La littérature israélienne à l’honneur en France

C’est l’un des temps forts de la saison France-Israël : le Festival « Lettres d’Israël » se déroulera dans l'ensemble de l'Hexagone du 2 au 18 octobre 2018

Illustration d'Izhar Cohen - Tel-Aviv. Le retour
Illustration d'Izhar Cohen - Tel-Aviv. Le retour

Décidée au plus haut niveau des deux Etats, la Saison France-Israël se déroule simultanément, depuis juin et jusqu’en novembre prochain, dans les deux pays. Innovation et jeunesse sont les thèmes conducteurs de cette édition 2018 dont le point focal est manifestement l’avenir et le renforcement du dialogue dans les domaines culturel et scientifique.

« En renouvelant l’image que nos nations se font chacune de l’autre, [la Saison croisée] réaffirmera la force de notre lien, en cette année du soixante-dixième anniversaire de la création de l’Etat d’Israël, » écrivait Emmanuel Macron en préambule du dossier de presse, rejoint en ce sens par Benjamin Netanyahu, soulignant pour sa part que « le partenariat franco-israélien n’a jamais été plus fort qu’aujourd’hui ».

Programmateur des éditions 2016 et 2017, Joseph Hirsch a joué cette année un rôle de conseil auprès de la coordinatrice Francine Lutenberg, qui œuvre au sein du service culturel de l’Ambassade d’Israël sous la direction d’Elinor Agam, l’actuelle attachée culturelle, à qui l’on doit la création du festival.

Times of Israël : La Saison France-Israël est largement entamée. Quel est votre sentiment à ce jour ?

Joseph Hirsch : La Saison, qui a débuté le 5 juin dernier au Grand Palais, s’achèvera le 22 novembre par un concert de la chanteuse Noa, entourée de musiciens israéliens et français, à la Seine Musicale.

Achinoam Nini en 2009 (Crédit : Miriam Alster/Flash90)

Entre temps, des dizaines de rendez-vous culturels, scientifiques et artistiques auront eu lieu dans toute la France. Le festival Lettres d’Israël, dont c’est la troisième édition cette année, sera l’un des temps forts de la Saison, avec de nombreux croisements entre auteurs israéliens et français.

Ce fut une année éprouvante et le besoin d’entendre la parole des écrivains et des artistes n’en est que plus urgent. Les mots, la réflexion, l’échange, sont toujours des motifs d’espoir.

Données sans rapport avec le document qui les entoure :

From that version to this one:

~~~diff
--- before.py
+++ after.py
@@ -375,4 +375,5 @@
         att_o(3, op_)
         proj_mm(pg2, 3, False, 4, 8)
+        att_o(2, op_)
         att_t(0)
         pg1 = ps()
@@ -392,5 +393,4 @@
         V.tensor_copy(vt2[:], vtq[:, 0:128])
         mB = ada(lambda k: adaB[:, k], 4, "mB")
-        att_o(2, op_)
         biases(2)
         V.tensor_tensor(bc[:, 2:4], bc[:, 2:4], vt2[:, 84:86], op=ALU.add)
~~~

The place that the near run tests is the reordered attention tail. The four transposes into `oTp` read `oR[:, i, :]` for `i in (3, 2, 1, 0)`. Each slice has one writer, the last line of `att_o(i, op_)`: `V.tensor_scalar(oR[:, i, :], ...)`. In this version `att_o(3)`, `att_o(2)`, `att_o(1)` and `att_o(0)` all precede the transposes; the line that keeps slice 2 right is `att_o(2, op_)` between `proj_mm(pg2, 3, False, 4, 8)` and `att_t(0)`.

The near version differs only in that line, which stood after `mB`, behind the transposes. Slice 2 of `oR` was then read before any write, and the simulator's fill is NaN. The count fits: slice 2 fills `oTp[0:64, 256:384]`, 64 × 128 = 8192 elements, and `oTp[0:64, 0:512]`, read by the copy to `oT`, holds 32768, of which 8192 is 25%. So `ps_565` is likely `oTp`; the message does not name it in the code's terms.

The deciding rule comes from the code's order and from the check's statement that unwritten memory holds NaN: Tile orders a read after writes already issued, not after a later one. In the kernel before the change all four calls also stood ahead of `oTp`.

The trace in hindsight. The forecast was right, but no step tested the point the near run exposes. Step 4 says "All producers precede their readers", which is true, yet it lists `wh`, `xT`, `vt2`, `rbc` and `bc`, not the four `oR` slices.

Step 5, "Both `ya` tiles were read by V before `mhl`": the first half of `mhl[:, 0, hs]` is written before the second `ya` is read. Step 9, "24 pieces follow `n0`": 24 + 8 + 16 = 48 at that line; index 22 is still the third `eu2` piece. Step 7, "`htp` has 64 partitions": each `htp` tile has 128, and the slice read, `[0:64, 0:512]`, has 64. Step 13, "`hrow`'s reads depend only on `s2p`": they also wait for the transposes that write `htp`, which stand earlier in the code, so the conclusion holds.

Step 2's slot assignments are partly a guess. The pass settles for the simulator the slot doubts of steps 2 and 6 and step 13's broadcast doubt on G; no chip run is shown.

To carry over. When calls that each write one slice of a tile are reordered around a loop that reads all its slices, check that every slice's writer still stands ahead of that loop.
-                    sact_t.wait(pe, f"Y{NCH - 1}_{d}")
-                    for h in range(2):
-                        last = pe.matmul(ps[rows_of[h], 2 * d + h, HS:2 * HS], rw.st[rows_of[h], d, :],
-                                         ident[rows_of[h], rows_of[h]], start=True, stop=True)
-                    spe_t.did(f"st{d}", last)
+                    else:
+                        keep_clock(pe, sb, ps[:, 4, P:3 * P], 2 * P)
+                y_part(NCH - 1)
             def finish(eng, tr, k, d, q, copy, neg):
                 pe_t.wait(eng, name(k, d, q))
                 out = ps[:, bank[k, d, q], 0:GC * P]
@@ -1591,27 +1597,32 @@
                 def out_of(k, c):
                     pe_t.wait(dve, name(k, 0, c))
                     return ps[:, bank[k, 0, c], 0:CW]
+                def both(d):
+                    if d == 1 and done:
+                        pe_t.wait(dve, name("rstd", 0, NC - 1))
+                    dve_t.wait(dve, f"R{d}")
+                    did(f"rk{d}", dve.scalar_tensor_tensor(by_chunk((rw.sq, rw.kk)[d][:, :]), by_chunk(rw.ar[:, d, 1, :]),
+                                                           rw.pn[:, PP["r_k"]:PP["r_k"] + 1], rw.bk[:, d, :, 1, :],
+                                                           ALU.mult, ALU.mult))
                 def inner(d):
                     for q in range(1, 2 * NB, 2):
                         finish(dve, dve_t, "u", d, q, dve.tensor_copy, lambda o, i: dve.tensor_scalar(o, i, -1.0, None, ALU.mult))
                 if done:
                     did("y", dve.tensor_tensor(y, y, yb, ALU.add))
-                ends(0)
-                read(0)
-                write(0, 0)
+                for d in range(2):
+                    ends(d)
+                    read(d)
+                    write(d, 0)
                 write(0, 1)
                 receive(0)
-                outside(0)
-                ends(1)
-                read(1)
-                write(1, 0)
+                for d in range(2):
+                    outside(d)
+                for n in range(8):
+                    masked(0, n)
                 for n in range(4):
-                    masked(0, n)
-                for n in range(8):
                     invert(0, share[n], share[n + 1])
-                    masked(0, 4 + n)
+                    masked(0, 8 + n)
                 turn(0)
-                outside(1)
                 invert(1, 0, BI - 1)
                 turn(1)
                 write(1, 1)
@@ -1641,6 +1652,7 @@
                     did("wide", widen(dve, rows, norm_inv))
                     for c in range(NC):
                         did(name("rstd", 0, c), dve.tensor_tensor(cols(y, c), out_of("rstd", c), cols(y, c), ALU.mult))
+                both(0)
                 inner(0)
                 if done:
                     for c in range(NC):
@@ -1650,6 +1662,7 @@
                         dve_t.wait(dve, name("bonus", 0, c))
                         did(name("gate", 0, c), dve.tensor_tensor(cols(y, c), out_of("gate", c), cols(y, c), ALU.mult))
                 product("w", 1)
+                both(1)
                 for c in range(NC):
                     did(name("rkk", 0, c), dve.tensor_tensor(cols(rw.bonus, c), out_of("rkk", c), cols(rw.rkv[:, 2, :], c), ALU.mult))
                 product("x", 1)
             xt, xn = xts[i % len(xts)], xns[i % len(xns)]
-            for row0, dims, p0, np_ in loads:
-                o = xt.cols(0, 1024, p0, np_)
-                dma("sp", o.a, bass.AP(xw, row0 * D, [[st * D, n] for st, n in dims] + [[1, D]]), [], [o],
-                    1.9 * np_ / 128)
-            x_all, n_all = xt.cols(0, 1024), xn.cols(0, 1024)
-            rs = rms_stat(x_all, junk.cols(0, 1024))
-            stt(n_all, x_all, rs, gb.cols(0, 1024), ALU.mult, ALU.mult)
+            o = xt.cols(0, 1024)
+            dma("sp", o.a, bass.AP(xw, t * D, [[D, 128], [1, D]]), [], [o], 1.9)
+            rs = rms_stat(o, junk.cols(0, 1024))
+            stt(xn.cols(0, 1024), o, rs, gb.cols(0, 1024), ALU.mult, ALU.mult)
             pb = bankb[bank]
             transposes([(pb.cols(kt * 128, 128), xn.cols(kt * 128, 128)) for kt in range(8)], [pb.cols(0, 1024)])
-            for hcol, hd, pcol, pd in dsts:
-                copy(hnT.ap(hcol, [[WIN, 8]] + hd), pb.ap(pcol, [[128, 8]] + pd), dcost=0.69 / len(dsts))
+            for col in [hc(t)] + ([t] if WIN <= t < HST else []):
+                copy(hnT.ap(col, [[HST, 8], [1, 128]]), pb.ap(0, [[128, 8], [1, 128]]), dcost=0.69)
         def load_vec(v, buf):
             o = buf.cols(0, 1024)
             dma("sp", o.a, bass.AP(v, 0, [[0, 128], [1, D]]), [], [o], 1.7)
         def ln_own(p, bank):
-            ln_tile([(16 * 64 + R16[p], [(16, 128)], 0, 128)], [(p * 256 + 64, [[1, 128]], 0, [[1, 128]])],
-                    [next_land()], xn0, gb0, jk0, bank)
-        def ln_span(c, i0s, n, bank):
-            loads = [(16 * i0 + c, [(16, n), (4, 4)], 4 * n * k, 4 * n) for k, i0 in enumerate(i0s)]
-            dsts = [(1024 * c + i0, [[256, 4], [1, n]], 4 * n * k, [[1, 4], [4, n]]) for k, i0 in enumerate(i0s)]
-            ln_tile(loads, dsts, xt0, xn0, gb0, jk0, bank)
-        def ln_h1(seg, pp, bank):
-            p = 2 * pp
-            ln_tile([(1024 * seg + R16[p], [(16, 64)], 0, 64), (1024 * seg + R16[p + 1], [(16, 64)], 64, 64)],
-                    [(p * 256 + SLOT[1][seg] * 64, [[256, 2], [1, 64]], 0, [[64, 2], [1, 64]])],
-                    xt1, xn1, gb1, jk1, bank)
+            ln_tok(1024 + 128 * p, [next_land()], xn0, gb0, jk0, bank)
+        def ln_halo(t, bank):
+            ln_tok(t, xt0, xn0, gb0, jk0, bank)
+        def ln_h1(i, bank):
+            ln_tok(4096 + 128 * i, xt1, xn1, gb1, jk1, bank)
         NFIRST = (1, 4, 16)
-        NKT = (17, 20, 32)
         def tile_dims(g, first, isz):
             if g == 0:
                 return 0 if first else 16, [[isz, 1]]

Roman, poésie, bande dessinée, polar, traduction et hommages : le festival mise sur la diversité étonnante du paysage littéraire israélien qui connaît un succès croissant en France. Le site de RFI avait d’ailleurs, en mai dernier, mis en ligne un article célébrant la diversité et le renouveau de la littérature israélienne marquée, selon l’auteur du papier, par une sensibilité exacerbée. Est-ce l’une des qualités que vous retiendriez vous aussi ?

Il est vrai que la plupart de nos invités partagent cette sensibilité propre aux écrivains, ainsi qu’une profonde finesse dans l’écriture des rapports humains. C’est le cas notamment d’Itamar Orlev, dont le premier roman «Voyou» raconte le retour en Pologne d’un homme sur les traces de son père, ancien partisan évadé de Majdanek devenu un père terrible, alcoolique et violent, désormais échoué dans un hospice de Varsovie (Voyou, Seuil).

Cette grande finesse se retrouve évidemment chez Zeruya Shalev, romancière de l’intime, de la famille et de ses non-dits, mais également et de manière différente chez Raphaël Jerusalmy, et Eshkol Nevo, qui présentera au Musée d’Art et d’Histoire du Judaïsme, son dernier ouvrage Trois étages (Gallimard).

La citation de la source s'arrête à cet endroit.